A small detour up a muddy path took me to the local Queen Victoria’s Viewpoint, which is a pleasant enough view up Strath Avon, but not one of her best.
The hay meadows beside the river were marked with the interwoven trampled tracks of trespassing deer—one of which had lingered long enough for me to take a quick photo. I kept an eye on the river whenever I could, in the hope of a kingfisher, a dipper or even an otter—but no luck.
At Auchnahyle, a bridge took me across the river and up the hill towards the neat buildings of Wester Gaulrig, after which there was a descent to the ford on the Allt Bheithachan. I think the name of the stream references the birch (Gaelic beithe) trees that still fill the lower part of its valley, but I don’t know Gaelic well enough to be sure. The ford was calf-deep after heavy overnight rains, but it was easy enough to walk upstream a little to the confluence with the Caochan Deas (“south stream”), at which point I was able to jump across each burn in turn.
Beyond that, it was out on to the rolling grouse moor. It has to be said that the weird artificial duoculture of heather + grouse isn’t the most inspiring landscape to walk through, especially when it’s threaded with multiple access tracks.

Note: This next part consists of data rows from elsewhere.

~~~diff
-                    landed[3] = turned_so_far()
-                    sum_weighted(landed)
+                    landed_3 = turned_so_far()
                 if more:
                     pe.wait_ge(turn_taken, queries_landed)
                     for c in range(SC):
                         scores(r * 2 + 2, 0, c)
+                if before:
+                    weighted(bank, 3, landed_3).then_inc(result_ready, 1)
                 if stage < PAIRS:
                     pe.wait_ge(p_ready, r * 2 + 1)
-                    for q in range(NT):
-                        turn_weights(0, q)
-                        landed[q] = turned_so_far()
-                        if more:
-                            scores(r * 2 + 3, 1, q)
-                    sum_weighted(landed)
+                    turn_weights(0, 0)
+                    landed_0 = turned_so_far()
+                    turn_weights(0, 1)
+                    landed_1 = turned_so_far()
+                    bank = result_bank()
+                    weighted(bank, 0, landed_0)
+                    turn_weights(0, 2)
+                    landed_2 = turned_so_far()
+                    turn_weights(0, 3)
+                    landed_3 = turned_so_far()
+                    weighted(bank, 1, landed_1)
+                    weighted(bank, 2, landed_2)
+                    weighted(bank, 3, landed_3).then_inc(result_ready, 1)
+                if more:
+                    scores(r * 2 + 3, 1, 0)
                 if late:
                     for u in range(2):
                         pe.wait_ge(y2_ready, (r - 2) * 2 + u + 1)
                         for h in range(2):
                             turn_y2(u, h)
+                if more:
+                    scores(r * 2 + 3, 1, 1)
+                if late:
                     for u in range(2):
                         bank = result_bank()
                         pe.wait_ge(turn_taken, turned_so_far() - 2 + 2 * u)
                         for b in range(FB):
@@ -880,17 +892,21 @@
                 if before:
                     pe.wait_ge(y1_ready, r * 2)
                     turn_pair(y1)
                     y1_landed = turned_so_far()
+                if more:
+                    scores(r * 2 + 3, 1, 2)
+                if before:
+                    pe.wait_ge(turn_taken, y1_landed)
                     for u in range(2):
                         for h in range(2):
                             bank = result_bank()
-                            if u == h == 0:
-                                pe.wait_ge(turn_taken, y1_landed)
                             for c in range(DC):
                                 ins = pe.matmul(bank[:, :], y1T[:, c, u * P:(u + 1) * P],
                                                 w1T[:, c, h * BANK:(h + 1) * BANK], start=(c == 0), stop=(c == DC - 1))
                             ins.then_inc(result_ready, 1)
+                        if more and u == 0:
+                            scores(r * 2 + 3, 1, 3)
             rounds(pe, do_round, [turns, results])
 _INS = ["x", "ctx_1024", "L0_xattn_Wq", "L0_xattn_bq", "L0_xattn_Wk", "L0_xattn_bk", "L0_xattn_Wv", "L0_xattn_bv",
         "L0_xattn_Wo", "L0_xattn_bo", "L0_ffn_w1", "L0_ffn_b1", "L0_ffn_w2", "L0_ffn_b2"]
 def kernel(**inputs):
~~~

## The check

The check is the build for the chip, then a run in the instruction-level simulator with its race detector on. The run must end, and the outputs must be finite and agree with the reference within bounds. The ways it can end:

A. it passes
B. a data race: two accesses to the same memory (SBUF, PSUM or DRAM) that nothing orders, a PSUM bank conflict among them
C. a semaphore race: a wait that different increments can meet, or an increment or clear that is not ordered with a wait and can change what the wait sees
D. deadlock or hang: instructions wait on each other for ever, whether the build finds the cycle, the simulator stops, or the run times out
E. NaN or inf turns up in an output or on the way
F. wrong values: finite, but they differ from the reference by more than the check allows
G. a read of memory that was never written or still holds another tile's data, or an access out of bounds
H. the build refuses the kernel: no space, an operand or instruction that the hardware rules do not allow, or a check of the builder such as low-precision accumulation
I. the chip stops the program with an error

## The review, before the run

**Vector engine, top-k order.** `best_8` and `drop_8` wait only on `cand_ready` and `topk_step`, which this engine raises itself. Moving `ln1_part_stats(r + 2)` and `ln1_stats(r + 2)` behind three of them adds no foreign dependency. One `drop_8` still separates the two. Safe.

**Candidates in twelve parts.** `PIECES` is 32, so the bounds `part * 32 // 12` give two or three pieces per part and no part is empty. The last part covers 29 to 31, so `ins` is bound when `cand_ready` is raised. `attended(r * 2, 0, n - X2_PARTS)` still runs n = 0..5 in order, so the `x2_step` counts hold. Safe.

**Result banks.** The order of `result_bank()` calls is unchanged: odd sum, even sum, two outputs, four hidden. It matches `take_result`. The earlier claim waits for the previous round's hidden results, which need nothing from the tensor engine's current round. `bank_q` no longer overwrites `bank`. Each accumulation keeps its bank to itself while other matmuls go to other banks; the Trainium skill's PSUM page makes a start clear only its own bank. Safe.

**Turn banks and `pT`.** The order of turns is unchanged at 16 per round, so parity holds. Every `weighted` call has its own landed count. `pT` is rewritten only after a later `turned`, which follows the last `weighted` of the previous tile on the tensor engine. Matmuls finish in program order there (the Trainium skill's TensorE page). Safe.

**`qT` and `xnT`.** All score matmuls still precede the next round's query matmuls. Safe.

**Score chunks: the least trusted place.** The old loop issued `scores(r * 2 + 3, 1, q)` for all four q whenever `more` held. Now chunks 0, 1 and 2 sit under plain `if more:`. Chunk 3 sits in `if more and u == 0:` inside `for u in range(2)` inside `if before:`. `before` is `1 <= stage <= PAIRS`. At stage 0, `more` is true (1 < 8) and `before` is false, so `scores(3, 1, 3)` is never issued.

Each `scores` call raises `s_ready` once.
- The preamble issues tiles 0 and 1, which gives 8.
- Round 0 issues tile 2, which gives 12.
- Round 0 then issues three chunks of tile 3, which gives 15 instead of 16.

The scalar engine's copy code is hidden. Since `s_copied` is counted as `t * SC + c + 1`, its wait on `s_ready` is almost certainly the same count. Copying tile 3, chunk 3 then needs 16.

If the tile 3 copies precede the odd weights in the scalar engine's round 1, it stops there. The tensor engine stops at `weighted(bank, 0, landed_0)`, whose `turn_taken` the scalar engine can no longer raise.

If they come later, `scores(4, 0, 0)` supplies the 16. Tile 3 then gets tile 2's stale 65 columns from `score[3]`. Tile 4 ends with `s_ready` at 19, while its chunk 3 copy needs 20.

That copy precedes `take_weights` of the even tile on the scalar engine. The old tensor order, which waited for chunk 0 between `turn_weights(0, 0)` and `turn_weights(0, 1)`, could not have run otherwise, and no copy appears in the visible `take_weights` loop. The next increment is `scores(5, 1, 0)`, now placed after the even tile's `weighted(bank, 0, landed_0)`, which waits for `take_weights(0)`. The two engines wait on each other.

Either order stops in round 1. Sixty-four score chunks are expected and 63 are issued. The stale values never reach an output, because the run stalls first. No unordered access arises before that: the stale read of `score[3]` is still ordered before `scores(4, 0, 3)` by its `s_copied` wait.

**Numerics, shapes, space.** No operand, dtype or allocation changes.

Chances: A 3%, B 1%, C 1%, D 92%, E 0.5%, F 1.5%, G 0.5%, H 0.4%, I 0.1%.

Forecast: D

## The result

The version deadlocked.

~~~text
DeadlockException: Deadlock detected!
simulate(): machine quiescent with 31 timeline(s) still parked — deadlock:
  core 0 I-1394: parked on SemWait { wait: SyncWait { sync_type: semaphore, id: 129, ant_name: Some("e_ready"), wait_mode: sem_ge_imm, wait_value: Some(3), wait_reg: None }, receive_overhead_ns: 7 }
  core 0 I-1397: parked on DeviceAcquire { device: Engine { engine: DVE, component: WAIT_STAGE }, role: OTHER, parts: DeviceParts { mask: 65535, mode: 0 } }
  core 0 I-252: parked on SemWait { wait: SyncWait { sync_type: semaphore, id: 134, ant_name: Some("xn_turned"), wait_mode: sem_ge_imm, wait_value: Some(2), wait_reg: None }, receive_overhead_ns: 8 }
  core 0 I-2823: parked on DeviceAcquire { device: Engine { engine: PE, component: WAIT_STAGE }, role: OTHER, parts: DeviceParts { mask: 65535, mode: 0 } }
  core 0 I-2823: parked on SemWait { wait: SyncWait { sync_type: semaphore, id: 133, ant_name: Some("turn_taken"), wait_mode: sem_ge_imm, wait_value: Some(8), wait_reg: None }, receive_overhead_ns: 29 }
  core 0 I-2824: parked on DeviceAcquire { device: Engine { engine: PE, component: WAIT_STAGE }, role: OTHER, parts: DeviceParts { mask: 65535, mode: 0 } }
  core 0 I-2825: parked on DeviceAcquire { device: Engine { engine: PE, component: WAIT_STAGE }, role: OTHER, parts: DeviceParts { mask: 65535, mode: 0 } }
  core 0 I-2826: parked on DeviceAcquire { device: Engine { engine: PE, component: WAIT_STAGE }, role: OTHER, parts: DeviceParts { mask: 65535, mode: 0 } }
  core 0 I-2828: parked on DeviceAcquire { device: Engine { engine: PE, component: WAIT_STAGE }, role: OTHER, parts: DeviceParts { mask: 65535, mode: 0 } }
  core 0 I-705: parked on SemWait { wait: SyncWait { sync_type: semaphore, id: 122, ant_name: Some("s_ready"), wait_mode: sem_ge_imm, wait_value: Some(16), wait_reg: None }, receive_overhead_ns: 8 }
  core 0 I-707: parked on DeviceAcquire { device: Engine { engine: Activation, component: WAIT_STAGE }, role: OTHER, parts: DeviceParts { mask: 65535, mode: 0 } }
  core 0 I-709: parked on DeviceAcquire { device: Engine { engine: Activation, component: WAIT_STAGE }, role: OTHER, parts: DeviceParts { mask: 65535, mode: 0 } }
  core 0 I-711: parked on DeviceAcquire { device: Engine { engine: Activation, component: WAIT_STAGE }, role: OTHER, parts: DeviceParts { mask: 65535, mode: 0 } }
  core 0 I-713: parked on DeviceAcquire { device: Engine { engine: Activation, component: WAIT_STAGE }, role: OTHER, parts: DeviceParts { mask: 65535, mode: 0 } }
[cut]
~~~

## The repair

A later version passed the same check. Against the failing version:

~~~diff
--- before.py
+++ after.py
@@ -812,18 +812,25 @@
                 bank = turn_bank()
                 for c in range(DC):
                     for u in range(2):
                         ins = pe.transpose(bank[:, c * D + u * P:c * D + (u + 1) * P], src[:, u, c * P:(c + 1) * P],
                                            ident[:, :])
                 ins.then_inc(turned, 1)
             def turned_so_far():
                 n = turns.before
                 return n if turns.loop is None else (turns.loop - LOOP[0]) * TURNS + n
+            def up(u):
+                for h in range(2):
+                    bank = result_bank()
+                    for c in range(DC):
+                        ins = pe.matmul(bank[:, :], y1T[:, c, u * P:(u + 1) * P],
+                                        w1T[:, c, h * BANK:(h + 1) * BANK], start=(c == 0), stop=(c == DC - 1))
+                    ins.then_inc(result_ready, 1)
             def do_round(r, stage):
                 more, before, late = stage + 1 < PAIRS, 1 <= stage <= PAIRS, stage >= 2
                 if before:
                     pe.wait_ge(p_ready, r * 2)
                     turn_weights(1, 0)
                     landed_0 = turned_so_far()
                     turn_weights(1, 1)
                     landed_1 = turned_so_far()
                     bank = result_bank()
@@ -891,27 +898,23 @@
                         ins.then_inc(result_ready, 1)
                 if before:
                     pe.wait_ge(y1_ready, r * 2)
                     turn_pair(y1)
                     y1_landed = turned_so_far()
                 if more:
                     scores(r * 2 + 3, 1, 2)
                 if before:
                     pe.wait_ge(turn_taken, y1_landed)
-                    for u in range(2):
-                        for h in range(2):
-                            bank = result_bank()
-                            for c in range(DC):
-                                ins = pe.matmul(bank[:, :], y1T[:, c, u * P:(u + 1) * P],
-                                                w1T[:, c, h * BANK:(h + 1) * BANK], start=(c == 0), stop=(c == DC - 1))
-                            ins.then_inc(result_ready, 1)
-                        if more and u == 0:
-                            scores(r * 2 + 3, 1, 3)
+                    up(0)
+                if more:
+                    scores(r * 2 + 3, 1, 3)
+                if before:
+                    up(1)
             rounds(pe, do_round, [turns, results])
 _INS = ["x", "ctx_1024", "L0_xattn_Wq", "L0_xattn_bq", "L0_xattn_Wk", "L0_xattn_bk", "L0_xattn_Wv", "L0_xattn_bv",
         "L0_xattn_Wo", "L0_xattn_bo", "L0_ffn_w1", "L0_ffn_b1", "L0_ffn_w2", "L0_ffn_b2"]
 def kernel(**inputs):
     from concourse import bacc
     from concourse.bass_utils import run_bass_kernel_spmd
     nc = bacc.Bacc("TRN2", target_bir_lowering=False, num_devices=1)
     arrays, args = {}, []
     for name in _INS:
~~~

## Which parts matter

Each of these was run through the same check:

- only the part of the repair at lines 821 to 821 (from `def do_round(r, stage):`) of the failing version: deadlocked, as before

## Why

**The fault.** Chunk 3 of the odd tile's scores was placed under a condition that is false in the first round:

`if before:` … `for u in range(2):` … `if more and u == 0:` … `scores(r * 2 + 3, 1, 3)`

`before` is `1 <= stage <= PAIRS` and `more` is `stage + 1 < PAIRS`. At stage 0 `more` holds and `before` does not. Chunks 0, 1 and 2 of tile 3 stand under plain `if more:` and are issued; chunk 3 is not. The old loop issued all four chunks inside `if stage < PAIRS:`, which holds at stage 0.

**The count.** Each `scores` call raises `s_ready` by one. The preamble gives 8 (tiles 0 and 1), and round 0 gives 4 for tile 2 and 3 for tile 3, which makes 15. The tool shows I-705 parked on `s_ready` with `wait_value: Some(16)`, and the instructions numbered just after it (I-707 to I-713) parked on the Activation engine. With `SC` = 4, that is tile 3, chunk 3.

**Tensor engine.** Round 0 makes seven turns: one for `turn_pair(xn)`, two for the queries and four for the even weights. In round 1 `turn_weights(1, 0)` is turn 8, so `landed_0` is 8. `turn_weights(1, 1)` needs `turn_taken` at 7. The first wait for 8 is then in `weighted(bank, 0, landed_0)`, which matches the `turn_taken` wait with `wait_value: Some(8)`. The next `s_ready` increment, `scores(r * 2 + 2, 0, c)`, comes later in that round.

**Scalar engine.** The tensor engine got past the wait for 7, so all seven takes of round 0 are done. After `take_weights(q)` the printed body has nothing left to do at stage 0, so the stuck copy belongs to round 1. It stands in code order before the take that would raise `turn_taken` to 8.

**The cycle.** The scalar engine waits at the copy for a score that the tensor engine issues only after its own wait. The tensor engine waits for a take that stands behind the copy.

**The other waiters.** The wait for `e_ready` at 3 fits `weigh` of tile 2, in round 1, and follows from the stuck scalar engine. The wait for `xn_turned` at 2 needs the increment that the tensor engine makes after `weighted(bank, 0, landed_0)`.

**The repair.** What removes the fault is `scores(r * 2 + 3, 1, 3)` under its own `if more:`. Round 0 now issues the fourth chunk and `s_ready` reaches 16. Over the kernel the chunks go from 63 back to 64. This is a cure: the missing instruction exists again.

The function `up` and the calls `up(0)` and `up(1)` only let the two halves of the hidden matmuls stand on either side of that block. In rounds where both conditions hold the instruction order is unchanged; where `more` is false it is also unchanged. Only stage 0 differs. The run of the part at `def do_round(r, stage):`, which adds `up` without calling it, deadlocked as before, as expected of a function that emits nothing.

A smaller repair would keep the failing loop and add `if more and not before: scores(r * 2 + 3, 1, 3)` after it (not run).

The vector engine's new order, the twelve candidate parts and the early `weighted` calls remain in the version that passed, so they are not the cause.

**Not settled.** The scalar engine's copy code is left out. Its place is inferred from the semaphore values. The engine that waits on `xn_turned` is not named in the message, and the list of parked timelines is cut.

But I did get to see a lot of grouse, some of them even perched unsuspectingly on the grouse butts from which they will be slaughtered later in the season. The young grouse were just fledging—those lower on the hill were capable of flight, bursting up from the heather and scattering in all directions like a plump brown fireworks display. But higher up, the younger ones were still running around madly when surprised on the path, while their anxious parents shuttled back and forth, dragging a wing to create a distraction.
Near the summit, I heard a snipe drumming somewhere, and encountered a golden plover that wouldn’t quite sit still long enough for a good photo of its summer plumage. But mainly, it was wall-to-wall grouse.
The summit’s a good viewpoint for the tors of Beinn a’ Bhuird and Ben Avon to the south, and up towards the Hills of Cromdale, Ben Rinnes and Corryhabbie Hill in the north, though it’s a bit cluttered with some sort of strange wind- and sun-powered installation.
And then, I went back the way I came. More panicky grouse.